In order to survive in tomorrow’s world, workers will need to be much more adaptable to changes in their working life. They’ll need to build skills that enable them to react quickly to changing working patterns and job requirements. But perhaps more importantly, they’ll need to develop the ability to understand and cope with those changes.
See into the future
Although we can’t truly know what the future holds, workers will need to pay closer attention to what’s on the horizon. They’ll need to take responsibility for their careers, rather than trusting their employer to pave their way through promotions and internal job openings.
Similarly, workers will need sufficient understanding of artificial intelligence to identify threats and opportunities for their career. They’ll need to follow developments in the fields of AI, robotics and automation to spot the impacts, both direct and indirect, that might affect their career or financial security.
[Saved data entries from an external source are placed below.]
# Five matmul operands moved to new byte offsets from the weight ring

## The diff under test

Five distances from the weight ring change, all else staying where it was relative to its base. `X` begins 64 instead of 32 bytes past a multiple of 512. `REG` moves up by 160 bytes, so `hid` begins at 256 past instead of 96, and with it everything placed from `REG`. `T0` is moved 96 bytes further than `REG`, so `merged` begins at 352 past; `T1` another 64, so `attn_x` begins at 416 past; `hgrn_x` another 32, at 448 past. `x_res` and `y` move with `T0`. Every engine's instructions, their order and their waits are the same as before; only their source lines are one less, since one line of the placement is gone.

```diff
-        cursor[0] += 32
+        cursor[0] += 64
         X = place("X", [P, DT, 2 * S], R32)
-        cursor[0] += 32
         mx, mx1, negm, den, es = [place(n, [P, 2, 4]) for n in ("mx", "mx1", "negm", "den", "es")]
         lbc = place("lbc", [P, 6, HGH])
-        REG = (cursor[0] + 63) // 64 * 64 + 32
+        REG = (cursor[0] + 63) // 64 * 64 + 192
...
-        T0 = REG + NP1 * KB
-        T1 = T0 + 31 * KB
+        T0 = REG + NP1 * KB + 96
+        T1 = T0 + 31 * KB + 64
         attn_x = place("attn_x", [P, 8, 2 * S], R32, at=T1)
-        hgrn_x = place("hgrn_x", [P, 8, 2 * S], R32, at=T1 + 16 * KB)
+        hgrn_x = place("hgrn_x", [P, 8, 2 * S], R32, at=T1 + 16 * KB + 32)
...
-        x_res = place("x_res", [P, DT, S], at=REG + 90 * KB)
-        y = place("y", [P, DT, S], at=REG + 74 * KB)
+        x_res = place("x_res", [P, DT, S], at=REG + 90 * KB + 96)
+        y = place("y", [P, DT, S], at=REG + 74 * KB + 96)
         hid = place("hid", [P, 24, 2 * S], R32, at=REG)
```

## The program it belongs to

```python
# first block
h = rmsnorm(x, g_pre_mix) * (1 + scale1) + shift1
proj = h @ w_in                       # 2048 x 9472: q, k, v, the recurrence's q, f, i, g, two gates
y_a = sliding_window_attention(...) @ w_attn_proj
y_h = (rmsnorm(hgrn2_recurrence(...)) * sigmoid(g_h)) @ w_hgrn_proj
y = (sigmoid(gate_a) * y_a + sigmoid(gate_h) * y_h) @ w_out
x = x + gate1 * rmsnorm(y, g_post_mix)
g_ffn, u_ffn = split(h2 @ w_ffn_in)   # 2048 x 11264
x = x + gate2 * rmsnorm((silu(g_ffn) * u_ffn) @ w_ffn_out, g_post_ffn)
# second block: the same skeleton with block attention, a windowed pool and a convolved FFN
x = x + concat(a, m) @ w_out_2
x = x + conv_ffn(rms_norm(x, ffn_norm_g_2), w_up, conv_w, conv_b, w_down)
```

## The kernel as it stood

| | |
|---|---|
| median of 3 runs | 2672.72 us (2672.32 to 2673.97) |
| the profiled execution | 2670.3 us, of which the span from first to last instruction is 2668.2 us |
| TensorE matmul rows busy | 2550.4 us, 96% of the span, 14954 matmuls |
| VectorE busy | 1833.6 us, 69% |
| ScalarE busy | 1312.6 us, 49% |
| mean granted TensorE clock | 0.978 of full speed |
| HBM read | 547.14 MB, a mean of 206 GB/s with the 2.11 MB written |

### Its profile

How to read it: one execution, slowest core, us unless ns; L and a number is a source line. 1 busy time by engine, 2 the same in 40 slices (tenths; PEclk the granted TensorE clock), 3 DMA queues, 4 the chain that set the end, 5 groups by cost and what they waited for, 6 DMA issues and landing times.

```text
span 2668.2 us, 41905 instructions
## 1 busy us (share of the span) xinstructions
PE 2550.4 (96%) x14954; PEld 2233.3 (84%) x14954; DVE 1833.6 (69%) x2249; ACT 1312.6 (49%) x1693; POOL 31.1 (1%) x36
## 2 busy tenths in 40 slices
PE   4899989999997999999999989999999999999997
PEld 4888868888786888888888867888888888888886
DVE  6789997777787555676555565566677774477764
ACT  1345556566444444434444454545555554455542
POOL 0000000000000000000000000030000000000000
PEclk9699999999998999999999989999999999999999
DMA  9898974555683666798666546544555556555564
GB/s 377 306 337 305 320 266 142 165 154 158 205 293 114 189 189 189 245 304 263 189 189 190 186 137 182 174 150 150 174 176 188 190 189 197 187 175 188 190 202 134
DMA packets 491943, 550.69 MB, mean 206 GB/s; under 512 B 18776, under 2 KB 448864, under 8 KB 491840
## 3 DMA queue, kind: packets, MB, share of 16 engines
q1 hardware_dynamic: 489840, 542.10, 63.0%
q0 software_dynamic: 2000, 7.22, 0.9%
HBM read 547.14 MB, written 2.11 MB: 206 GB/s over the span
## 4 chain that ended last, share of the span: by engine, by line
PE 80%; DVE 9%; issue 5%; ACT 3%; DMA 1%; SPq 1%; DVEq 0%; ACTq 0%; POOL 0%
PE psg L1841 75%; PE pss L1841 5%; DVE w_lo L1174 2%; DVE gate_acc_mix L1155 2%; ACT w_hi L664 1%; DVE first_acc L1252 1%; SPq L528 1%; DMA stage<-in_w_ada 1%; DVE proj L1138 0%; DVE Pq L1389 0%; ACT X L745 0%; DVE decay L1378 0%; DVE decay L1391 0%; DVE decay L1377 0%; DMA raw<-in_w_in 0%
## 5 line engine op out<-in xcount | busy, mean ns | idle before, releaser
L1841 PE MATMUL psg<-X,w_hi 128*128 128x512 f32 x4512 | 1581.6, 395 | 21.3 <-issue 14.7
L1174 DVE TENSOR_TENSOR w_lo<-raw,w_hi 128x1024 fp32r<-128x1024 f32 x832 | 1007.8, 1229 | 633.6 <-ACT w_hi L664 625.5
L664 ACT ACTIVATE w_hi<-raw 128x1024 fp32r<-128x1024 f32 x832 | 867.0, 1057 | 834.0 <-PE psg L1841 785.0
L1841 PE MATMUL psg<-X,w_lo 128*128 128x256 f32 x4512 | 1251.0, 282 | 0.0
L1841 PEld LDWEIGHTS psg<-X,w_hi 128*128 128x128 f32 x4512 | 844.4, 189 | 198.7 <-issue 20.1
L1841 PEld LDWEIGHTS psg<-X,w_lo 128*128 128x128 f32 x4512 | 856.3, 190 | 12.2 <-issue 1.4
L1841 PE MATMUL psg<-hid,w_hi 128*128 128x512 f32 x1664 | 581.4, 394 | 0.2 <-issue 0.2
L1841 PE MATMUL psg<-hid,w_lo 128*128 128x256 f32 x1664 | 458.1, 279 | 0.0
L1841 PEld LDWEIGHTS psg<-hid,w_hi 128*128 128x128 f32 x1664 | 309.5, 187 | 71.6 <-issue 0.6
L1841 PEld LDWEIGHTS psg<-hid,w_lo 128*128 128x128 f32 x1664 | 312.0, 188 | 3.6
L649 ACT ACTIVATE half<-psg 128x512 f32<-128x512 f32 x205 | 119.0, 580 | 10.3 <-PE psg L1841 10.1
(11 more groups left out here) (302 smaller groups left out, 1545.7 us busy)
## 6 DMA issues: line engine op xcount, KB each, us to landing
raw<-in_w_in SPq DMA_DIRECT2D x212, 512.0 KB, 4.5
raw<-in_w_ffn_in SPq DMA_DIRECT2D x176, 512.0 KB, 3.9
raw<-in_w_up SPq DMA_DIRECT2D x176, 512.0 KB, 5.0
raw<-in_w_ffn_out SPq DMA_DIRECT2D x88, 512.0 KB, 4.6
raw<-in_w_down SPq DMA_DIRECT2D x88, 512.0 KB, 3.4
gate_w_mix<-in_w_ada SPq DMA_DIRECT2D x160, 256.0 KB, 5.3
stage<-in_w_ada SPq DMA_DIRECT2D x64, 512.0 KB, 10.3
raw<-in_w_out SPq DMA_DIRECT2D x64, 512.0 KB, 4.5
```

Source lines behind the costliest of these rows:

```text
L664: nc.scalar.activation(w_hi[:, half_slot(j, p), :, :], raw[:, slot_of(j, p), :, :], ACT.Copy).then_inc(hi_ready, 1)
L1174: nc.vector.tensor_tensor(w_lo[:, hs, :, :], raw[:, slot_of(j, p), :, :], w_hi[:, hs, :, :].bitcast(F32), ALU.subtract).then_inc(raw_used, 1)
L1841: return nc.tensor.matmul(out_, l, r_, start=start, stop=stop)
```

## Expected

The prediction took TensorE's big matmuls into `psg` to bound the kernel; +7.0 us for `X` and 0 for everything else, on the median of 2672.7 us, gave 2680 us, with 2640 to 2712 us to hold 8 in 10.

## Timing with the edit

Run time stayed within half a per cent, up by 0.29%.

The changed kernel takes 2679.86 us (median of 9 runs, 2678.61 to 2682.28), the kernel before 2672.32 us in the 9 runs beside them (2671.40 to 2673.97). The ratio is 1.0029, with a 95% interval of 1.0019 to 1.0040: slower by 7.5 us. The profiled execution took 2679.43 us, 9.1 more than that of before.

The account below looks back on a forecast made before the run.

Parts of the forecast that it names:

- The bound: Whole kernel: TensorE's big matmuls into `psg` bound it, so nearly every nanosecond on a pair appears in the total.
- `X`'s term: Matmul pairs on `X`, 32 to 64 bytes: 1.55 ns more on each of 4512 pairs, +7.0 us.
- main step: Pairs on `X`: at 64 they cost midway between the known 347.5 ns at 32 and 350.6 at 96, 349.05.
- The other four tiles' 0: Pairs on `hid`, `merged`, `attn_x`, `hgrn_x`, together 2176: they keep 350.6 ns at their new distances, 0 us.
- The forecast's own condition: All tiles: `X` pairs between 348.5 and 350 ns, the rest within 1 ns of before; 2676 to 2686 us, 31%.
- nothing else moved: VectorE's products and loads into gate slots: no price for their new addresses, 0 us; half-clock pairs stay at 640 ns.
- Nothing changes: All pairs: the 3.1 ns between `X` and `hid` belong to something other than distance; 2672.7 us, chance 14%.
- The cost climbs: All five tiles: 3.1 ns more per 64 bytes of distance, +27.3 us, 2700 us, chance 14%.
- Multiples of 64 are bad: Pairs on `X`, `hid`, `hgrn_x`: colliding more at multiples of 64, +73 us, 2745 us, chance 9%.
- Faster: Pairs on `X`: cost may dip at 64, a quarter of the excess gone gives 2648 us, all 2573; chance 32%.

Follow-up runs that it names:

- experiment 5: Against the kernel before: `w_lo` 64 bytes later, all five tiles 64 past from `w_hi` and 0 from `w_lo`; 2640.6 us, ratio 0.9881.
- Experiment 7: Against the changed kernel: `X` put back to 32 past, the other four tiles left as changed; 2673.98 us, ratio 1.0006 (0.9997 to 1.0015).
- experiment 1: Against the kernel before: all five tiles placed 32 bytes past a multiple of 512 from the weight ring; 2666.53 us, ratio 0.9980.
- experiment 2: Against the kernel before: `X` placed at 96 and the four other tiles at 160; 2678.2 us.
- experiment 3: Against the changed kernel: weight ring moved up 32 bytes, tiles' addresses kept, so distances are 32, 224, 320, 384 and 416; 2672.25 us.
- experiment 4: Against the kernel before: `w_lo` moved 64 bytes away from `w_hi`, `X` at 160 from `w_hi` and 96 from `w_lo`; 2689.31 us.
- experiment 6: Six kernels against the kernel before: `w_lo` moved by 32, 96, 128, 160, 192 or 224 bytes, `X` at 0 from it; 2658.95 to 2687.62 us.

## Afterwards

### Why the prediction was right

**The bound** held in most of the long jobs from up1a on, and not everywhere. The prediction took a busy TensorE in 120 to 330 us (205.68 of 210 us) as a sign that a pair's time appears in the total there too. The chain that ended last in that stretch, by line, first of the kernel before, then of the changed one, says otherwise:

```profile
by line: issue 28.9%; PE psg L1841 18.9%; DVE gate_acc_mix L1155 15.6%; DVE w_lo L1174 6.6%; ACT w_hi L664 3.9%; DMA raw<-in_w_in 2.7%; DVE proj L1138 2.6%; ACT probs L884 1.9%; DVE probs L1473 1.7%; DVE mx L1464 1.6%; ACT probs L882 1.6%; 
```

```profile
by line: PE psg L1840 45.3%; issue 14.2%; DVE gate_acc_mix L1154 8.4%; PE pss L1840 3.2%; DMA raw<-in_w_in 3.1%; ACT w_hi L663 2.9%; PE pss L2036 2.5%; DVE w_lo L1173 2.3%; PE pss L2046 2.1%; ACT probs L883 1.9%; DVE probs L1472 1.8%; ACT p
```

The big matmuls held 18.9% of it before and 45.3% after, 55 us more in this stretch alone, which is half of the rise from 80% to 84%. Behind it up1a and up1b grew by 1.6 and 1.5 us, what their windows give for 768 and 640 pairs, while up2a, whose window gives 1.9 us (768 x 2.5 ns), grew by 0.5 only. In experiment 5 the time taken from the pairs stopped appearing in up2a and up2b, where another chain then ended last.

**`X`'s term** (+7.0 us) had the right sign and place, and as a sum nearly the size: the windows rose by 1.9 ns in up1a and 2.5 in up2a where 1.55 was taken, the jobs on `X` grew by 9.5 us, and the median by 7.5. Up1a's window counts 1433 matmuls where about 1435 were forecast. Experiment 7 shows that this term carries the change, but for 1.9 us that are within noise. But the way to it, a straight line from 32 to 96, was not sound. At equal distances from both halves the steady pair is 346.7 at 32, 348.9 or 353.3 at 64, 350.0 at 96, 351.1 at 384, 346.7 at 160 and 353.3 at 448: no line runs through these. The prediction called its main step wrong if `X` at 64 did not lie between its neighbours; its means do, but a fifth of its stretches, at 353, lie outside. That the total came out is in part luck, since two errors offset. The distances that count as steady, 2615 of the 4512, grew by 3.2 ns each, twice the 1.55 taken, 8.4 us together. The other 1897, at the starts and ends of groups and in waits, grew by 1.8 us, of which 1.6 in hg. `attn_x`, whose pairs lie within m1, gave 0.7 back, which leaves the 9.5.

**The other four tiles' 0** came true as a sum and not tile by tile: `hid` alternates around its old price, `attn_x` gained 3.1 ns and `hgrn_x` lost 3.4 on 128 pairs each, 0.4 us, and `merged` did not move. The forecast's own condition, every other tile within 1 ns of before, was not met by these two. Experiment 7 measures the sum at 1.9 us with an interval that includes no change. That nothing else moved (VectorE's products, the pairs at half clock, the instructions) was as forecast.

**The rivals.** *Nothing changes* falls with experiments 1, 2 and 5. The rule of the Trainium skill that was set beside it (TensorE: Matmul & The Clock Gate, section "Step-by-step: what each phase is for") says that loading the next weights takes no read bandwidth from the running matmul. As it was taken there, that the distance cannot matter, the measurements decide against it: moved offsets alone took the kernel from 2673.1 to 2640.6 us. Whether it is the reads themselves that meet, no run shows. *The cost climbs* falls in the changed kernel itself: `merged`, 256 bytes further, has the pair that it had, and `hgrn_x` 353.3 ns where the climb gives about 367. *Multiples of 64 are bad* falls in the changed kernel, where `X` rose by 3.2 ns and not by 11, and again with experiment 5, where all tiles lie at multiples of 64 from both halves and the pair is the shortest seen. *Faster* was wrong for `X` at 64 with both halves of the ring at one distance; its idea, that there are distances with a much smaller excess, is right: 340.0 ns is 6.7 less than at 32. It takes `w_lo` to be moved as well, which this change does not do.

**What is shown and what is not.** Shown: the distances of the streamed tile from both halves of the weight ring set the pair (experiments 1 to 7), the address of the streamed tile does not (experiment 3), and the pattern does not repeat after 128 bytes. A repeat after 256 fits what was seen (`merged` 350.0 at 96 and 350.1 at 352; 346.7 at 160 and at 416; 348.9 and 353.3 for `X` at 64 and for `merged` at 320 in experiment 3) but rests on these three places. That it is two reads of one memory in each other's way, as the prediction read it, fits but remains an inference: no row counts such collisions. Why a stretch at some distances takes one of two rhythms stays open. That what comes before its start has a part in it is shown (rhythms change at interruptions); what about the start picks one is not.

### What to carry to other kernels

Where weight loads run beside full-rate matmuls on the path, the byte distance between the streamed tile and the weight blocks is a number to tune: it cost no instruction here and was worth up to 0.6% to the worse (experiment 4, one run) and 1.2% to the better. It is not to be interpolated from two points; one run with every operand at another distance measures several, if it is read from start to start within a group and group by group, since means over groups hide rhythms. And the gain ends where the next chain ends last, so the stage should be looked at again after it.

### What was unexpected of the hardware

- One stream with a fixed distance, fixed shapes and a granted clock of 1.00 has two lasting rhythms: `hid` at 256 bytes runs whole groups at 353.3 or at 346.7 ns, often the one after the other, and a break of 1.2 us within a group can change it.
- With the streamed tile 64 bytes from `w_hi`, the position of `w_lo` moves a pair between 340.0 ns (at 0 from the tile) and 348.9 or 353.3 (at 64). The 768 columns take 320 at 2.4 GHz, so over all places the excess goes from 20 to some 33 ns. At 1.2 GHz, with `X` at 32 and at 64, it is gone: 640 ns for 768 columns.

The same is true of governments and companies; to truly safeguard the human workforce, they need the same understanding of AI to identify opportunities where new jobs can be created. These jobs are likely to be better paid, since the lower paid jobs are likely to be automated, therefore the burden on social security may well be reduced.
Support the existing workforce
As jobs fall to automation, there is an existing workforce that must be supported to transition into different jobs. This has already been done very successfully in a number of manufacturing companies, who have recognised the value in keeping the knowledge and expertise of their current workforce. These companies have offered training and up-skilling to move their employees from the factory floor into the office, where their experience and knowledge can have a direct benefit on operational strategy.
The existing workforce can’t be left behind; they must be offered support, training and guidance to transform into the workforce of the future.
Automation for many jobs is a foregone conclusion. But we can make sure we’re prepared for the changes in the job market, employment and our careers by developing our human skills, our adaptability and our understanding of the possible futures. We can’t rely on others - this is our responsibility.